-------- Information shown

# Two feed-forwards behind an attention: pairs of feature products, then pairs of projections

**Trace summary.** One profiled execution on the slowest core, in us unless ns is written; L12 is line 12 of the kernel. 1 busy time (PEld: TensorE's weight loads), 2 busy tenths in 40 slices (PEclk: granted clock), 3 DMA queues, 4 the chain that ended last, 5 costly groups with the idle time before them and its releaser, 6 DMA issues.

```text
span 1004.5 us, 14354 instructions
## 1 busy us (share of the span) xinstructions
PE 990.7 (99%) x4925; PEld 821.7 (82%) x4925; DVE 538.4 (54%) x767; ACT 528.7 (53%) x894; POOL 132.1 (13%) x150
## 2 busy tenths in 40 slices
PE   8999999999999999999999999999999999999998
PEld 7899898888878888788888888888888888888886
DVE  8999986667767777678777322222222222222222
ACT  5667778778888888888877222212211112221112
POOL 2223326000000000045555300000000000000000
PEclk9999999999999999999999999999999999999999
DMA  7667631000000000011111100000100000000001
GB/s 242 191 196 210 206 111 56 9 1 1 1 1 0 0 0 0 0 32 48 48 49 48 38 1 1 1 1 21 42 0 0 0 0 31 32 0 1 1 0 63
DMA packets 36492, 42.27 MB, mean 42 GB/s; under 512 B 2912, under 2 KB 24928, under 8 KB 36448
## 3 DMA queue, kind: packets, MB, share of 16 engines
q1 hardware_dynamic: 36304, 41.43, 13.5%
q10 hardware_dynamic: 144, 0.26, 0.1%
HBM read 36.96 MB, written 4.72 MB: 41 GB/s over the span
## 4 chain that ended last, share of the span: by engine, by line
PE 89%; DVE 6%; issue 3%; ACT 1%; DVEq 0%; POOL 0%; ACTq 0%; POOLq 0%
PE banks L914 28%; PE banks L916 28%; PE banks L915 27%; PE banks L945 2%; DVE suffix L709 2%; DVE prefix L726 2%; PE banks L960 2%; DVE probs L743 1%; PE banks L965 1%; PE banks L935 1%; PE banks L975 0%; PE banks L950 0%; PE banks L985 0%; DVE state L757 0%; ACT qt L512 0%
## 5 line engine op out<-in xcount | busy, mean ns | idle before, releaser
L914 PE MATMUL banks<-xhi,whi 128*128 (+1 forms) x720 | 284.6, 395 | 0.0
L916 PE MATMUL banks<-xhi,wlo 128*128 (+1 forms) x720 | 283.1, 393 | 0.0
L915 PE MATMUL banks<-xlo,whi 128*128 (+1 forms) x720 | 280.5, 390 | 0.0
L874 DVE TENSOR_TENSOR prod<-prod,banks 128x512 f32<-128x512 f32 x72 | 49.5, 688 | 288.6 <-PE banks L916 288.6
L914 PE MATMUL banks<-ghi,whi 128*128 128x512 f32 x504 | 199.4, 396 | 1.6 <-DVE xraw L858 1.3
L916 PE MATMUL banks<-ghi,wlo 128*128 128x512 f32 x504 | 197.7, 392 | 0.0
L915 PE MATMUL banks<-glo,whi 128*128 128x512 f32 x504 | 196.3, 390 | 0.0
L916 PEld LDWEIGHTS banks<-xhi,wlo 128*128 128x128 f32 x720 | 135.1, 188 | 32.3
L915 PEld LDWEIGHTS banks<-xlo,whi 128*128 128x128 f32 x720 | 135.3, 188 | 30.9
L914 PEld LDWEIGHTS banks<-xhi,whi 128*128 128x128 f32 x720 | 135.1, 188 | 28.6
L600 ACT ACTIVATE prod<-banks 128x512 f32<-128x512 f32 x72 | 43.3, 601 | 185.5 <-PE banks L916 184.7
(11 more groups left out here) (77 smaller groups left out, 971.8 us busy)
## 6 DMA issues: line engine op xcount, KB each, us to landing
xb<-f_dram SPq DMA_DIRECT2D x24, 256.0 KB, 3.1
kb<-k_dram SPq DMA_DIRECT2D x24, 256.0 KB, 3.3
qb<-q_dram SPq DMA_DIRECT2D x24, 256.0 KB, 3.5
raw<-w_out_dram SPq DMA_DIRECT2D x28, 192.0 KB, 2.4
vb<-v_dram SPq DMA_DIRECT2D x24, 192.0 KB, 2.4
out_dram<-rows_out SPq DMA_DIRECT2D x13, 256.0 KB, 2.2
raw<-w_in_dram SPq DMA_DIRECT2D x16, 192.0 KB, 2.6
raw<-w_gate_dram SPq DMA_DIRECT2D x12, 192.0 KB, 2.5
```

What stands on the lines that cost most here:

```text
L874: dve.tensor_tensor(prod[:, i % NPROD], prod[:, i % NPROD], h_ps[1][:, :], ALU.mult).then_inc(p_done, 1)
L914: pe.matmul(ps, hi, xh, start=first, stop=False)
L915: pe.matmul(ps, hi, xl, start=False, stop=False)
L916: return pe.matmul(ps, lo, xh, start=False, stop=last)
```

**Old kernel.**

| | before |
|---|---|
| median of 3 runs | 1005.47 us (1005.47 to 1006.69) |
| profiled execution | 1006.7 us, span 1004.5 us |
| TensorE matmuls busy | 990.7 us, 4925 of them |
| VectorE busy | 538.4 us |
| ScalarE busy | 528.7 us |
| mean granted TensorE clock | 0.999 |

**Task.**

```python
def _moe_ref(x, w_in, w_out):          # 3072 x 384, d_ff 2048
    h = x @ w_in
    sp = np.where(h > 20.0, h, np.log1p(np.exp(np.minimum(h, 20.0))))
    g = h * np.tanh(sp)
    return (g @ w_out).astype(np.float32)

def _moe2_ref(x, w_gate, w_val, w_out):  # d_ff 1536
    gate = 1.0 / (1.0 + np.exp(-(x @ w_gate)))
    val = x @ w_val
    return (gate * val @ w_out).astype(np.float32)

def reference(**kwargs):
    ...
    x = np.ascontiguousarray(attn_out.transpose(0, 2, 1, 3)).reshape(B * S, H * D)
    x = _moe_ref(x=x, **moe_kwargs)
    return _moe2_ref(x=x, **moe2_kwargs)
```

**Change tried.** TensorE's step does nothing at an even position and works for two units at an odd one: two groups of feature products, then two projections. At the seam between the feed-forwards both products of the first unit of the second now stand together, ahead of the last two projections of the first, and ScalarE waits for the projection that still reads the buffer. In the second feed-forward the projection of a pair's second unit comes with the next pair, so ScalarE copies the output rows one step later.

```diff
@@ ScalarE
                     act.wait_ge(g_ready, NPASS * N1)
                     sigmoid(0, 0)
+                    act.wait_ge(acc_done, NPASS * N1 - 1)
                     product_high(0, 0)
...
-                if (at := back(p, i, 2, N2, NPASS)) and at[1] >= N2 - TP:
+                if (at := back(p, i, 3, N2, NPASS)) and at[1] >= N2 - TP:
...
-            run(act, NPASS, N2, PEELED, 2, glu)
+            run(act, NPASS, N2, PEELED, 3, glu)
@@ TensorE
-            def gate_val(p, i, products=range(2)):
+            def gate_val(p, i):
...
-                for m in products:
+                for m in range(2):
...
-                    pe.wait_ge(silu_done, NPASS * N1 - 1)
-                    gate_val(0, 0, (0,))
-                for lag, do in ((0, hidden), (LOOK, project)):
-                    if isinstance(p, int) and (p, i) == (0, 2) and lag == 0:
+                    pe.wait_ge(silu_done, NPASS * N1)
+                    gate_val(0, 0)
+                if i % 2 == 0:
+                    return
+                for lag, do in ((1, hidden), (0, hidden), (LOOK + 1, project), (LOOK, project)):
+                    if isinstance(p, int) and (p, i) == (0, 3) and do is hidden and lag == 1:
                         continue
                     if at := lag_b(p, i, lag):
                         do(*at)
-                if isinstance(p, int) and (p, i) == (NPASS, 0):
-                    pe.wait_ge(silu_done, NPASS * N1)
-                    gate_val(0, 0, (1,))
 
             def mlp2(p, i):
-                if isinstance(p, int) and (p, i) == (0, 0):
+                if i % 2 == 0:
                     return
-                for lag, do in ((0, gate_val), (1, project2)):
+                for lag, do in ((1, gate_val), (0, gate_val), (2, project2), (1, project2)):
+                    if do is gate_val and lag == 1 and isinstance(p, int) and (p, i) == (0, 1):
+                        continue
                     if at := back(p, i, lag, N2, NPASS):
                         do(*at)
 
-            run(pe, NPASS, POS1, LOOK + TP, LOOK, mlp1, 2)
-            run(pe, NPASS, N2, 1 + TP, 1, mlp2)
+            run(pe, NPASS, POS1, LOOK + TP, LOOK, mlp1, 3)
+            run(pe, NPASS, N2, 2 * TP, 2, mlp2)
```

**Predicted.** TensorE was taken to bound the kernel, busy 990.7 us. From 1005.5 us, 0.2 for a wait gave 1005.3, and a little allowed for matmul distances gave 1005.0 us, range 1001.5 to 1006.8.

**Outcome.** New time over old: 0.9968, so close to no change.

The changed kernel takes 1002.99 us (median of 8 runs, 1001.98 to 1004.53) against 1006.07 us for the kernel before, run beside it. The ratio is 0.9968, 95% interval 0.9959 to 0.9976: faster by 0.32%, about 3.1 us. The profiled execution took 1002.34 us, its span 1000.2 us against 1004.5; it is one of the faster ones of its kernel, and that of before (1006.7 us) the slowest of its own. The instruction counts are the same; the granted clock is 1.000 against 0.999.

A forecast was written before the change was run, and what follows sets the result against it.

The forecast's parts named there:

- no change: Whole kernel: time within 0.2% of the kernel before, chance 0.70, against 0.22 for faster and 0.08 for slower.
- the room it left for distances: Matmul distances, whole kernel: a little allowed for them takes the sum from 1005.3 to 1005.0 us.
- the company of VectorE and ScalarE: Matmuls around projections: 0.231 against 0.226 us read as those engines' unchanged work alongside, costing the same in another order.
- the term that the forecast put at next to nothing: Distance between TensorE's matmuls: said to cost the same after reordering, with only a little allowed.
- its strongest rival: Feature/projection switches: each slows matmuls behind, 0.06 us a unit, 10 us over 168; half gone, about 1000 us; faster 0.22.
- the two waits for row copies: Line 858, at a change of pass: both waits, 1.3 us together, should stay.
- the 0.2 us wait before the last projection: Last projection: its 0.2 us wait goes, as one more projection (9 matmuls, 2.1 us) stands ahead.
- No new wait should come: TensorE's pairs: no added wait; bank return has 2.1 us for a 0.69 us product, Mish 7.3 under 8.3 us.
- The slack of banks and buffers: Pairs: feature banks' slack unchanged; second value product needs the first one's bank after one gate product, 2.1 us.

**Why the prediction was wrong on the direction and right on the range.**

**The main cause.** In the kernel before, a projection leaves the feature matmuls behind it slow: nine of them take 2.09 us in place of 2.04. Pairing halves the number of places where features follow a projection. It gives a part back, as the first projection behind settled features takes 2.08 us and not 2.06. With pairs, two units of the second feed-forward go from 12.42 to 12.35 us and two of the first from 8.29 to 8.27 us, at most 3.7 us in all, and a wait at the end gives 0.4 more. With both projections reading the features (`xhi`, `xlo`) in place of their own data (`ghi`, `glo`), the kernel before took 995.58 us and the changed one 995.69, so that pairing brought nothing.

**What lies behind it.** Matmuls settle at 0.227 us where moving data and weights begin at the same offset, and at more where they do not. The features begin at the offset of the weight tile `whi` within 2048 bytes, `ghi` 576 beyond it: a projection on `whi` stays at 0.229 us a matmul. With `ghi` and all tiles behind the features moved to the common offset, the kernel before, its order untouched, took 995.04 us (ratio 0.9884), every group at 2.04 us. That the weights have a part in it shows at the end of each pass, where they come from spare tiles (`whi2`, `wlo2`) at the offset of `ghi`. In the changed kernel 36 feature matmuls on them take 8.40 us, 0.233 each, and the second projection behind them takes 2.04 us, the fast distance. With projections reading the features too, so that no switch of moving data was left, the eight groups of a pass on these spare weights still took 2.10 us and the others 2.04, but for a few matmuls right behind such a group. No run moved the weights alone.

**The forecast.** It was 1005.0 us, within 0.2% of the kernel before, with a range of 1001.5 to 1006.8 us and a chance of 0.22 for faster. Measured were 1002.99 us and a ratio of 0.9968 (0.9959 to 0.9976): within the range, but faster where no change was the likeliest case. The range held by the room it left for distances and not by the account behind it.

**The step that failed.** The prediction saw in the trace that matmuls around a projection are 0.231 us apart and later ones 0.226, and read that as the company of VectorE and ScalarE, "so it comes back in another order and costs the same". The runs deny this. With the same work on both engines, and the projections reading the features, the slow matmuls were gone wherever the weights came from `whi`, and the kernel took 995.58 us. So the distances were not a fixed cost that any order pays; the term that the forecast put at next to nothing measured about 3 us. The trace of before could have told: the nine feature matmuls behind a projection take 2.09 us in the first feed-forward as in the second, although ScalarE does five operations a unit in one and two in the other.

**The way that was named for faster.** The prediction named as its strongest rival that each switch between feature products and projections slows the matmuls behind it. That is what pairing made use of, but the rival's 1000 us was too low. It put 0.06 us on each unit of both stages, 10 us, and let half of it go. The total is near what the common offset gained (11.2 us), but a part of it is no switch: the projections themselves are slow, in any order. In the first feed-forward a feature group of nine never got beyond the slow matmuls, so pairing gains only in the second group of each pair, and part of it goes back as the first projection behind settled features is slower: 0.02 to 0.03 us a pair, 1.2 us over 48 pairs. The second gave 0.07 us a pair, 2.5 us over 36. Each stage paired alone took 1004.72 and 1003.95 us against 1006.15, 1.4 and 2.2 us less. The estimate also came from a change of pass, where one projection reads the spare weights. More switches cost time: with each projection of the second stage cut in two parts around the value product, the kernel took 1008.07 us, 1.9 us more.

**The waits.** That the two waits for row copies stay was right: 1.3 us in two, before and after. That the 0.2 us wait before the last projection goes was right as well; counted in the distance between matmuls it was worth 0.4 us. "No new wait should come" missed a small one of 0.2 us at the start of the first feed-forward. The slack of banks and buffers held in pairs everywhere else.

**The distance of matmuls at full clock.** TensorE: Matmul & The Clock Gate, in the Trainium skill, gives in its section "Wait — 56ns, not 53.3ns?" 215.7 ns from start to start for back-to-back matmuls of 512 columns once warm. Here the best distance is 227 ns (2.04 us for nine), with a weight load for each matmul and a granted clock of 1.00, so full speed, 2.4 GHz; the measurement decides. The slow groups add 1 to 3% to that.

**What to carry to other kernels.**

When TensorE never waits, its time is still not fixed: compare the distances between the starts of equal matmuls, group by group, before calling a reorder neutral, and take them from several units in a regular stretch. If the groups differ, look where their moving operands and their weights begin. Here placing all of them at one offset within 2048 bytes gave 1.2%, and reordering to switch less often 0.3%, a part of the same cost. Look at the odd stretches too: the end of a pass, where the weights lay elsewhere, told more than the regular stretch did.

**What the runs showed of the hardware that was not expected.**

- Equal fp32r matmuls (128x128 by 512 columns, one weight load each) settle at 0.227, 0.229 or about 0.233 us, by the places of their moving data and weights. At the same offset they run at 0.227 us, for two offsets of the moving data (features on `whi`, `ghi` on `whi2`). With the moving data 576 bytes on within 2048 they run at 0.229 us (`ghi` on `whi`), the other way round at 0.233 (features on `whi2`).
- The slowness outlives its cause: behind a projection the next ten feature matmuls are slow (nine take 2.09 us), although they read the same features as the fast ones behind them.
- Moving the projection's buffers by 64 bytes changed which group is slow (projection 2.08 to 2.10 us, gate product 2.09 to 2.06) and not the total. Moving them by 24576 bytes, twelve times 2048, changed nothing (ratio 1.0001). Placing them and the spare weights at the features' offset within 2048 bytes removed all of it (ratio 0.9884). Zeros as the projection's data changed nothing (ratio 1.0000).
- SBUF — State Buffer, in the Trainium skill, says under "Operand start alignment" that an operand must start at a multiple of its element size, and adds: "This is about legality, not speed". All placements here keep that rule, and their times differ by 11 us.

----------------

Your objective: From the data above, output exactly the lines between the one containing "- No new wait" and the one containing "pairing brought nothing.", counting both of them.

Exercise solution:
- No new wait should come: TensorE's pairs: no added wait; bank return has 2.1 us for a 0.69 us product, Mish 7.3 under 8.3 us.
- The slack of banks and buffers: Pairs: feature banks' slack unchanged; second value product needs the first one's bank after one gate product, 2.1 us.

**Why the prediction was wrong on the direction and right on the range.**

**The main cause.** In the kernel before, a projection leaves the feature matmuls behind it slow: nine of them take 2.09 us in place of 2.04. Pairing halves the number of places where features follow a projection. It gives a part back, as the first projection behind settled features takes 2.08 us and not 2.06. With pairs, two units of the second feed-forward go from 12.42 to 12.35 us and two of the first from 8.29 to 8.27 us, at most 3.7 us in all, and a wait at the end gives 0.4 more. With both projections reading the features (`xhi`, `xlo`) in place of their own data (`ghi`, `glo`), the kernel before took 995.58 us and the changed one 995.69, so that pairing brought nothing.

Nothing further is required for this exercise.